## [Instructions to follow]
Among the entries below, copy every line that carries the word "banks".

Stored entries:
________________
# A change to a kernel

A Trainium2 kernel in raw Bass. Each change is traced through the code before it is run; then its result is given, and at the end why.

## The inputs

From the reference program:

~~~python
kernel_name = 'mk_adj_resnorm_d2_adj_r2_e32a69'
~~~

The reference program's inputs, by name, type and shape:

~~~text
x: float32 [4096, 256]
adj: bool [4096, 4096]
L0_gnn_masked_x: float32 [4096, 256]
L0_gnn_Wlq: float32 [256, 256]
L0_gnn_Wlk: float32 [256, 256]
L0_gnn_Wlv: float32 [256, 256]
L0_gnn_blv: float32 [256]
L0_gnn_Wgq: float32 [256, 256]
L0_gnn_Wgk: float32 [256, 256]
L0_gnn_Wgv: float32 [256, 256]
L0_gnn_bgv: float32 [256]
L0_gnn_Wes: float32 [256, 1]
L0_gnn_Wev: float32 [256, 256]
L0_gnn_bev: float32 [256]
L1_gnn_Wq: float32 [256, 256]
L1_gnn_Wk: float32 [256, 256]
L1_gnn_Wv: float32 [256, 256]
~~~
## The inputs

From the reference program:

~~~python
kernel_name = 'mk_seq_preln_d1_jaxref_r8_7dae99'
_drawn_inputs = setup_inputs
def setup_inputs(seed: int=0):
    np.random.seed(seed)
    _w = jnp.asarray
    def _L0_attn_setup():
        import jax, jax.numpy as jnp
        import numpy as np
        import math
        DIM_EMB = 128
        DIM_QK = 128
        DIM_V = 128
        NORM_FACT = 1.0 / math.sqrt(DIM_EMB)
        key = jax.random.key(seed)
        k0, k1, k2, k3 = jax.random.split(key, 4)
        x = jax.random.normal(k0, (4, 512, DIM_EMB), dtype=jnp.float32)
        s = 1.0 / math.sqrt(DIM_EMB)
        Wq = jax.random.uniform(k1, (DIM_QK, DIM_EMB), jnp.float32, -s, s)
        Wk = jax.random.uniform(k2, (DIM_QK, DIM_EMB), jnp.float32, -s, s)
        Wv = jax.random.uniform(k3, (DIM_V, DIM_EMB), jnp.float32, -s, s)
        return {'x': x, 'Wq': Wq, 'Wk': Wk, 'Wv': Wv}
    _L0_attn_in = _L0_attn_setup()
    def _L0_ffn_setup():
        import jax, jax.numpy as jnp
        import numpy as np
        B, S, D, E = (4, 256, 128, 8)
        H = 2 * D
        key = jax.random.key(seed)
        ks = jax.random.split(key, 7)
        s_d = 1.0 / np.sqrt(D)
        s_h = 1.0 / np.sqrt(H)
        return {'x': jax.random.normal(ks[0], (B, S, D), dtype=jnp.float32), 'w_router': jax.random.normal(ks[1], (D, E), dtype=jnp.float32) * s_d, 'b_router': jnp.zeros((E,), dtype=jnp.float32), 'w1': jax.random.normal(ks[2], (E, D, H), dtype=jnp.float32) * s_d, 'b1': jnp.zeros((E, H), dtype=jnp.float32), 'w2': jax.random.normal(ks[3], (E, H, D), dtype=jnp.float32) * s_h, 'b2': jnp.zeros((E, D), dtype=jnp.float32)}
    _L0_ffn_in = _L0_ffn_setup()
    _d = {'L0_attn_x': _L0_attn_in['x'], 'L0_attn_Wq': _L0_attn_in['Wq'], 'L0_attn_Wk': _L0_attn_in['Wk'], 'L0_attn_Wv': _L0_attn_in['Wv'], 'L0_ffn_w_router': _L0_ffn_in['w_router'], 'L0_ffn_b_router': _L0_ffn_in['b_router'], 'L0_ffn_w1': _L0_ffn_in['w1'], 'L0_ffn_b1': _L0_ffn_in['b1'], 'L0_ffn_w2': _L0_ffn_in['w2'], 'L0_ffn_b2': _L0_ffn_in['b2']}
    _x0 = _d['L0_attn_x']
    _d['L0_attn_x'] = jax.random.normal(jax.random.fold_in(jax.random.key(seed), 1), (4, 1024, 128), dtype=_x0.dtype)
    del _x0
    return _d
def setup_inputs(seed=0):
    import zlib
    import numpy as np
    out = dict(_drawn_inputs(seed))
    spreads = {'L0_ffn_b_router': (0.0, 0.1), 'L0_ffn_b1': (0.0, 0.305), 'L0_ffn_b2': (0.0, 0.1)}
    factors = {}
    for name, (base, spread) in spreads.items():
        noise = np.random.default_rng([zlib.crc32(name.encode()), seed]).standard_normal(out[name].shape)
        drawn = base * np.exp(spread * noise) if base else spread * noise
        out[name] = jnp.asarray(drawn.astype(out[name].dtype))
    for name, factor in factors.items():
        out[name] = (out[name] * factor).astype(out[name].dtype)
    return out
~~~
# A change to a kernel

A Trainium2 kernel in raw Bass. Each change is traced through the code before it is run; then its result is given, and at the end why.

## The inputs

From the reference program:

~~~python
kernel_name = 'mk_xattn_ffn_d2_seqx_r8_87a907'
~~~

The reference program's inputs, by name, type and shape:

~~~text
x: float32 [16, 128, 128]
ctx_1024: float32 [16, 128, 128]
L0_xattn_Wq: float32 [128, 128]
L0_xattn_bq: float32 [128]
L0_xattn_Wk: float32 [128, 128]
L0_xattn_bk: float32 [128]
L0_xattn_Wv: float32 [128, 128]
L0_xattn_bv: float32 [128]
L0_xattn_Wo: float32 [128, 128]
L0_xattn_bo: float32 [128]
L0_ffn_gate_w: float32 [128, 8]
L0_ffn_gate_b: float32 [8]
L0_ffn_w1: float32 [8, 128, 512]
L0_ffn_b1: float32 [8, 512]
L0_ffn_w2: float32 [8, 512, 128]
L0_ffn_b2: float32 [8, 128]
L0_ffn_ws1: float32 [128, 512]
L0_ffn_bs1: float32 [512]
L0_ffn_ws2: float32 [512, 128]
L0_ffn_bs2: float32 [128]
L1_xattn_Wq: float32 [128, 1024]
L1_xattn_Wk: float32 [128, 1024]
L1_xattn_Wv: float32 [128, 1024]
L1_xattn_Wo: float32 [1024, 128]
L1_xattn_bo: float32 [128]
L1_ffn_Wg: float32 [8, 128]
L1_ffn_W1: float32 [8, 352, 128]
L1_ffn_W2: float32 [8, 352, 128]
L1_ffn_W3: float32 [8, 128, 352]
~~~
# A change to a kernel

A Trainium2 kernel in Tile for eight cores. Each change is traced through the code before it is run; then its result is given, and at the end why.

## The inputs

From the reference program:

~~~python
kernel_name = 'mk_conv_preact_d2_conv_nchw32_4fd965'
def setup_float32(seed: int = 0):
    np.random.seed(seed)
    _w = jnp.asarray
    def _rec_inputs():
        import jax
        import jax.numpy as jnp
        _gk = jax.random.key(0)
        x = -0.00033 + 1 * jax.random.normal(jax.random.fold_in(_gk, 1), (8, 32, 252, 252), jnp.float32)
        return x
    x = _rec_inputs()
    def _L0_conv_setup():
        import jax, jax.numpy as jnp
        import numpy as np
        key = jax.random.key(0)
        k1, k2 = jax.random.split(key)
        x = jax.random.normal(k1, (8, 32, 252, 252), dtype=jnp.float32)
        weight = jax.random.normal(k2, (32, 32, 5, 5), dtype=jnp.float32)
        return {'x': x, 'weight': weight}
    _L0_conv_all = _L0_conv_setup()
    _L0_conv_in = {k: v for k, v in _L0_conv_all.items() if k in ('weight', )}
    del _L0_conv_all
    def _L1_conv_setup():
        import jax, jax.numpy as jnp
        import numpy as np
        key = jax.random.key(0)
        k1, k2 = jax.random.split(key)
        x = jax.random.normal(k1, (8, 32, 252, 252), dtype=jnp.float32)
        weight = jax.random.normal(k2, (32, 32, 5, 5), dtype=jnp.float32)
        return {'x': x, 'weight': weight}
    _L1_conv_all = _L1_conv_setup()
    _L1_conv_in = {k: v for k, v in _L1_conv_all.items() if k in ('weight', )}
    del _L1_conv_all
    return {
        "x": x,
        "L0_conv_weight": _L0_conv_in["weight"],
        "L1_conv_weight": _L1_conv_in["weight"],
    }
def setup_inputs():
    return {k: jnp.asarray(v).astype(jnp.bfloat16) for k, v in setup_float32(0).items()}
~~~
________________
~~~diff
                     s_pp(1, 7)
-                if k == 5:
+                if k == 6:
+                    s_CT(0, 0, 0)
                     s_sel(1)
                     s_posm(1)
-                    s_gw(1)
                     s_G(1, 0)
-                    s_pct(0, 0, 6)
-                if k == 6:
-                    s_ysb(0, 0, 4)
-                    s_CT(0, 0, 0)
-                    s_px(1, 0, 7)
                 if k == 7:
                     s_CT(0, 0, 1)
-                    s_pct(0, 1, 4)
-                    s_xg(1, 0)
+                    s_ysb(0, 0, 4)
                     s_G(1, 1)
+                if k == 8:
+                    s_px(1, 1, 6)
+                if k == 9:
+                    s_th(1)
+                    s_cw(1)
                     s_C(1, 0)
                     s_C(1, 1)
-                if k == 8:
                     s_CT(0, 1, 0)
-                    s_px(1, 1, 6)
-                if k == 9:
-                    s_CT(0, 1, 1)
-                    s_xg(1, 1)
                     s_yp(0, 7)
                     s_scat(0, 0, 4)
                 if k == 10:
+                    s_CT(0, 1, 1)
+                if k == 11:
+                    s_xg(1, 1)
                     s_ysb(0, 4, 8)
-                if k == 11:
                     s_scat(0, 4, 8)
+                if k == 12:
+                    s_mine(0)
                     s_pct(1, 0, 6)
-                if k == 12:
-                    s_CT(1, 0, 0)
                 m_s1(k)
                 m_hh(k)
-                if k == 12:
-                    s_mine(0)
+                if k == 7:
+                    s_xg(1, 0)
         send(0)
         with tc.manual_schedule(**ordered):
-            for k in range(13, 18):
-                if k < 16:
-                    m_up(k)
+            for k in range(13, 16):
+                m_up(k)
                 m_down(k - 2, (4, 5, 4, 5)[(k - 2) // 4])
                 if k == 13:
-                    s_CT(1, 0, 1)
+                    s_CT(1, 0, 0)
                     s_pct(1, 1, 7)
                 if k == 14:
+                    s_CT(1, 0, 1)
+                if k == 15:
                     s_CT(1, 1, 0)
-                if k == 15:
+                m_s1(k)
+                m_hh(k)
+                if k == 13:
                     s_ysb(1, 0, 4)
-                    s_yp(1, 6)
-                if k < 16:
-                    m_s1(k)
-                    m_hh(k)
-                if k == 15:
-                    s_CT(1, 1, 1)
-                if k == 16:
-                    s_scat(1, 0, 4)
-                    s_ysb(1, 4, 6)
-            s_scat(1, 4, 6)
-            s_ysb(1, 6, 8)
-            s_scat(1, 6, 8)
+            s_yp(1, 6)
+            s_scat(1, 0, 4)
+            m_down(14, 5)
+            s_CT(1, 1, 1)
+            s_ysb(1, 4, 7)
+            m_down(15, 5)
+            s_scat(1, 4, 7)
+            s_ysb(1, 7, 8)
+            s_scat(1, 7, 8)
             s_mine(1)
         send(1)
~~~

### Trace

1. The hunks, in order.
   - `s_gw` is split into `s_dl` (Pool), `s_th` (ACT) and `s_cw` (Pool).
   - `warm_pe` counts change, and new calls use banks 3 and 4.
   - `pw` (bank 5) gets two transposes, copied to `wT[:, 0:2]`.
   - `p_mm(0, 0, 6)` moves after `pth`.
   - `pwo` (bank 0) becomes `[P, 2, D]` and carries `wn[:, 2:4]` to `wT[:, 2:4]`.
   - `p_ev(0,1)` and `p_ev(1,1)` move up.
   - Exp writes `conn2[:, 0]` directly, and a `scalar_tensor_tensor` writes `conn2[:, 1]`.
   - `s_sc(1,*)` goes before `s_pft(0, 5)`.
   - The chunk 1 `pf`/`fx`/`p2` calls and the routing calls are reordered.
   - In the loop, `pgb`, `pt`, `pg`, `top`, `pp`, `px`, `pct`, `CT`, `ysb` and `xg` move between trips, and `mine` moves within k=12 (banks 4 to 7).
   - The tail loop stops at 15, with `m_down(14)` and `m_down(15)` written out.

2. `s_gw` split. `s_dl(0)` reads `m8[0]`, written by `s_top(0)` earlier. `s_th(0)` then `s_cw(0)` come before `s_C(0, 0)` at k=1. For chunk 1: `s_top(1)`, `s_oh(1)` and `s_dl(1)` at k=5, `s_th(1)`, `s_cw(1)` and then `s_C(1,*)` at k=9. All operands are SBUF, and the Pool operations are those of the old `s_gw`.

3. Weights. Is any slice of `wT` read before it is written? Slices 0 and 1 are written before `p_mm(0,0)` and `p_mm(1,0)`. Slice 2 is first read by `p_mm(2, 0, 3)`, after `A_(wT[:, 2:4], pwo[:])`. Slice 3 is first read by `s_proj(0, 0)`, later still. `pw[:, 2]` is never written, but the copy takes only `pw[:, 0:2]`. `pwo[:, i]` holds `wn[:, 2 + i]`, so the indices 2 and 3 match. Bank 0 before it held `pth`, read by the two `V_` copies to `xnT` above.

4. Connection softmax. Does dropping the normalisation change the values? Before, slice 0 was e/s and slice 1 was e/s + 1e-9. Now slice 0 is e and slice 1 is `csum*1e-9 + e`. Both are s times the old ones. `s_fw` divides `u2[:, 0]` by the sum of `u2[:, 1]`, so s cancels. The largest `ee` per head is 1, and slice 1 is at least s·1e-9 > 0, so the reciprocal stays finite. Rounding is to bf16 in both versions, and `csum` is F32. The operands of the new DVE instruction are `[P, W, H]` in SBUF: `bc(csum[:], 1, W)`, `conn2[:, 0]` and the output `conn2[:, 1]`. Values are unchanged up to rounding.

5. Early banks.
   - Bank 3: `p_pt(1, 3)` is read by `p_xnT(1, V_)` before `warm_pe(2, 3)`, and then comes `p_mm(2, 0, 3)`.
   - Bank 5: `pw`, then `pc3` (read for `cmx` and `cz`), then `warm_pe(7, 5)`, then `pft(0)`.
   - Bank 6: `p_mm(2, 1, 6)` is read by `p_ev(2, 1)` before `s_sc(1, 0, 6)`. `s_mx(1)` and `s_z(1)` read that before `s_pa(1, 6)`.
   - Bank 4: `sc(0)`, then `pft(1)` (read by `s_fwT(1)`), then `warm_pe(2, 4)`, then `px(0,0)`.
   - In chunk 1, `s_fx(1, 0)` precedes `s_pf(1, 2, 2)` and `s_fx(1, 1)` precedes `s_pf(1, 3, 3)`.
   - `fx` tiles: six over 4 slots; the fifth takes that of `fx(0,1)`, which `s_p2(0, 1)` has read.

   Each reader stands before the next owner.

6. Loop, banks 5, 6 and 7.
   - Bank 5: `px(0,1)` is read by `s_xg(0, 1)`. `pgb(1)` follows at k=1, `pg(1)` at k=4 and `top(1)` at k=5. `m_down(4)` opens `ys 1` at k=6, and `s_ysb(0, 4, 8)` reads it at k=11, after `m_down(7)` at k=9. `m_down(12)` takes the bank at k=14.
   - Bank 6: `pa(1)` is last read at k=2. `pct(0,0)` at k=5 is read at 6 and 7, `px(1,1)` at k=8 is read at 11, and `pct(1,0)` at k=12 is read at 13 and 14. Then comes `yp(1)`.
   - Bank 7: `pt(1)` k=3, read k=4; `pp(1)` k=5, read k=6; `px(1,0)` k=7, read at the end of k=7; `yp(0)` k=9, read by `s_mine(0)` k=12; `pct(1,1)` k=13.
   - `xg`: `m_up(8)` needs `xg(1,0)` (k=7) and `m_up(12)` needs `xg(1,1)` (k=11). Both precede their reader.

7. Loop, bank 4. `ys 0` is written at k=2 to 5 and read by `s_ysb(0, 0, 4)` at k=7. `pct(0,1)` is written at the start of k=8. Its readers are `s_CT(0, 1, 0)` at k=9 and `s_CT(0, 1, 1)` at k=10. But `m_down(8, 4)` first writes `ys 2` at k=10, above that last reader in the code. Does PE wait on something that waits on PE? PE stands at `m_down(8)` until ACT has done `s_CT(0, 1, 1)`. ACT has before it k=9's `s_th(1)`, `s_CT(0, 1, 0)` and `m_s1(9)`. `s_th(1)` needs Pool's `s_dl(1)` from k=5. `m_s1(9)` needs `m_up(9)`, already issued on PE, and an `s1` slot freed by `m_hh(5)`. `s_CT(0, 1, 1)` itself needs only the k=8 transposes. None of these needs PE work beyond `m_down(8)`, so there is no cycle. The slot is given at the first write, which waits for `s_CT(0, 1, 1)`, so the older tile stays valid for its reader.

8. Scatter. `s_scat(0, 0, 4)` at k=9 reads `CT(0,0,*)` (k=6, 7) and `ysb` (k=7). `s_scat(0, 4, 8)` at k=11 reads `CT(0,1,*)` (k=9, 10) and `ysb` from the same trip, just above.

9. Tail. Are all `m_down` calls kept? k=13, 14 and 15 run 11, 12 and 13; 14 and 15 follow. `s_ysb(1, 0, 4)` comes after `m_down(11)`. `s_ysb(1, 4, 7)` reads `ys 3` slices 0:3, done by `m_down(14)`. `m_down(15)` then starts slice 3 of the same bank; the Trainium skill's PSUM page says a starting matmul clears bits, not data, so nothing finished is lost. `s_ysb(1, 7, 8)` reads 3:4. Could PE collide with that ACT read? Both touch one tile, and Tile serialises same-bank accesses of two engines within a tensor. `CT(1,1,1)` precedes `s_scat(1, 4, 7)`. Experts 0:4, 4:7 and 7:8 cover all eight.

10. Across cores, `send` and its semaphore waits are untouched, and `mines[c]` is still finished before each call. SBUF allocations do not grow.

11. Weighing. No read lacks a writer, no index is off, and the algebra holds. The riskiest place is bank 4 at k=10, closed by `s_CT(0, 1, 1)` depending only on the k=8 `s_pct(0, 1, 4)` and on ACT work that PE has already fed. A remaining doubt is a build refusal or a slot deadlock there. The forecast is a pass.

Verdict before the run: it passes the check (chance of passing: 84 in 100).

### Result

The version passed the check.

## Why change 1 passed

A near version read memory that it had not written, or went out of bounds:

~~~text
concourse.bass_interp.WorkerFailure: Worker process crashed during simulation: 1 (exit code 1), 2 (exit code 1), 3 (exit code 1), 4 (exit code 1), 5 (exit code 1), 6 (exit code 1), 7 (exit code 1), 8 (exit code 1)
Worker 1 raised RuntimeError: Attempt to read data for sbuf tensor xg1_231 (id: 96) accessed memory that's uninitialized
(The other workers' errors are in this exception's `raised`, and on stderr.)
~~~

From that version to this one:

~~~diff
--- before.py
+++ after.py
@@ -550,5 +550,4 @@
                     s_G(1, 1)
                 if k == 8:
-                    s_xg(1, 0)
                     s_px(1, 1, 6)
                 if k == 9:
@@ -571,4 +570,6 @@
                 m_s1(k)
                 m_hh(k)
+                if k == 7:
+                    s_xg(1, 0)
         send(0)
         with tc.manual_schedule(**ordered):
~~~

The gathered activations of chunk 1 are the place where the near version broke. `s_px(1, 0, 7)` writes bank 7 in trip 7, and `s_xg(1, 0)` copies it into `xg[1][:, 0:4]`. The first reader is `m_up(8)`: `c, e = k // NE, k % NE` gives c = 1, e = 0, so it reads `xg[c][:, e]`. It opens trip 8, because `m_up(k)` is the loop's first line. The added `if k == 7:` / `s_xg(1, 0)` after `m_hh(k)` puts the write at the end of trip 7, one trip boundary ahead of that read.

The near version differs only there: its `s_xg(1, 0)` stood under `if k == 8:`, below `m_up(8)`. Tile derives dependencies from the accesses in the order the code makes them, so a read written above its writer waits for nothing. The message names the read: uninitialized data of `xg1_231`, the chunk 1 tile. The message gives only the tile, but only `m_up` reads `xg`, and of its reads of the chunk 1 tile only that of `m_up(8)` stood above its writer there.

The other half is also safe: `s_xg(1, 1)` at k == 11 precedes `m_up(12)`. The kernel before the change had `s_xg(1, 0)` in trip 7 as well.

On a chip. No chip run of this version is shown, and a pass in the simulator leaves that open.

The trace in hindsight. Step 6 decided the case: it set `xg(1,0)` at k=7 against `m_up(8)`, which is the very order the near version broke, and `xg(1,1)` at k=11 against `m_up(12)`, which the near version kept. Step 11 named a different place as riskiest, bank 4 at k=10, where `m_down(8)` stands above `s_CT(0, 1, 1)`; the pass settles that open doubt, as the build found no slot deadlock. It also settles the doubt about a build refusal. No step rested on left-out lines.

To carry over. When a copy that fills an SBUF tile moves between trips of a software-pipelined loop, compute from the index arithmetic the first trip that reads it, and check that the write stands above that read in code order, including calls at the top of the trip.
________________
## [Solved exercise]
   - `warm_pe` counts change, and new calls use banks 3 and 4.
   - In the loop, `pgb`, `pt`, `pg`, `top`, `pp`, `px`, `pct`, `CT`, `ysb` and `xg` move between trips, and `mine` moves within k=12 (banks 4 to 7).
5. Early banks.
6. Loop, banks 5, 6 and 7.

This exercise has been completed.